Having been an educator for more than 30 years, I often find myself offended—and sometimes downright angry—when I hear politicians or talk-radio hosts demanding that we educators become “accountable.” The plain fact is, I’ve always been accountable. In a classroom-teaching career that spanned the ‘60s, ‘70s, and ‘80s, there was never a moment when I did not feel accountable to my students, their parents, my principal, and the public that paid me.

I was accountable for teaching a prescribed curriculum, for involving my students daily in engaging instructional activities, for maintaining a pleasant and orderly classroom, for assessing my students, for reporting my students’ progress to their parents.

Of course, teachers are still “accountable” for meeting these responsibilities. And in almost every way, the task is much harder today than it was a decade or two earlier. But look carefully at my accountability list above and see what those responsibilities signify: I was accountable for what I did. I was accountable for process.

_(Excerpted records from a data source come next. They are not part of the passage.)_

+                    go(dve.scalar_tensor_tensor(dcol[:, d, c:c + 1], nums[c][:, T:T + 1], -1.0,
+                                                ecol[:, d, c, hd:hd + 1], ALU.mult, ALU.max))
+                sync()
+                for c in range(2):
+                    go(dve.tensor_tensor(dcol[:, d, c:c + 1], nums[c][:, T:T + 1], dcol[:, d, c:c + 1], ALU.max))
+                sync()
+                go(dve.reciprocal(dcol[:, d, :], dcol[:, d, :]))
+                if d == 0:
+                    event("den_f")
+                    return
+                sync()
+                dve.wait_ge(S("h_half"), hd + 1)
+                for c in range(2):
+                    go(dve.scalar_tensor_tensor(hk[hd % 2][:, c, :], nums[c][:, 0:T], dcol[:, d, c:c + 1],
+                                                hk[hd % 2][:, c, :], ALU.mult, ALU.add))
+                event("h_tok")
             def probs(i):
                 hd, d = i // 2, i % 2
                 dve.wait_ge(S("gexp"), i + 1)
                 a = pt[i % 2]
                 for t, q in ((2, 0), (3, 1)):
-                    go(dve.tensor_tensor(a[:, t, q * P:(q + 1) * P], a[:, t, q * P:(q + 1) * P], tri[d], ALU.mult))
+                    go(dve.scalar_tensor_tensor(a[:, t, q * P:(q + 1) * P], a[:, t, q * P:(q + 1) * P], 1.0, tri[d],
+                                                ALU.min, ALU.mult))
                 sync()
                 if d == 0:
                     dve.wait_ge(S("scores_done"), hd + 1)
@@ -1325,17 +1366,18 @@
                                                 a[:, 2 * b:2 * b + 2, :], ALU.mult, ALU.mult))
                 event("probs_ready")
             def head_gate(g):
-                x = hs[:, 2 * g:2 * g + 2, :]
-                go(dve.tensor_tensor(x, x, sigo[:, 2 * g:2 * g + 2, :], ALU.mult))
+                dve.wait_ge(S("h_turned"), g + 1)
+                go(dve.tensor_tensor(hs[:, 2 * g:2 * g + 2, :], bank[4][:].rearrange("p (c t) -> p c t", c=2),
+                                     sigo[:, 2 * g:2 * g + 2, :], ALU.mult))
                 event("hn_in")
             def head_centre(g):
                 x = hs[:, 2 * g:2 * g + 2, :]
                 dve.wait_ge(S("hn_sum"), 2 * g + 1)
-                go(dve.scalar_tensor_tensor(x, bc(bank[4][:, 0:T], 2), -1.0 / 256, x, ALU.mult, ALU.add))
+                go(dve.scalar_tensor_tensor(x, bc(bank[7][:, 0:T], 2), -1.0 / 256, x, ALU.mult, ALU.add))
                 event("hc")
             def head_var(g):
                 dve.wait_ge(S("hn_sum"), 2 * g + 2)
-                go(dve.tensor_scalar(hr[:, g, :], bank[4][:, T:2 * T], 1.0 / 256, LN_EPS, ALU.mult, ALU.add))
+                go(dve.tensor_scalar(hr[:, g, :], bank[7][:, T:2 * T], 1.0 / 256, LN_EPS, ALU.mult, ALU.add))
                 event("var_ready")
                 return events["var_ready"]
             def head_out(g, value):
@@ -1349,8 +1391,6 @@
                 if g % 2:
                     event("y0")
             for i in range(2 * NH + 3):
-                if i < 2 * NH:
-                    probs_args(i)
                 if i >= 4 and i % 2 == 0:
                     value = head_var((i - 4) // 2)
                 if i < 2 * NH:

Accountability has changed significantly in the last 10 years. In the early 1990s, it moved from a process to a results orientation. Former Assistant U.S. Secretary of Education Chester E. Finn Jr. was among the first to note this evolution when he wrote 12 years ago in the Phi DeltaKappan about a radical new definition. Education would be defined solely by the outcomes students achieved. That is, only if student learning occurred would we be able to say that education actually had happened.

Teachers were no longer to be accountable solely for what they did as professionals—for clear lesson plans, engaging instructional strategies, effective discipline techniques. Instead, they also would be accountable for the performance of their students, as shown most importantly, as it turned out, on state and national standardized assessments. What Mr. Finn called then “the biggest reform of all” has since become an educational megatrend.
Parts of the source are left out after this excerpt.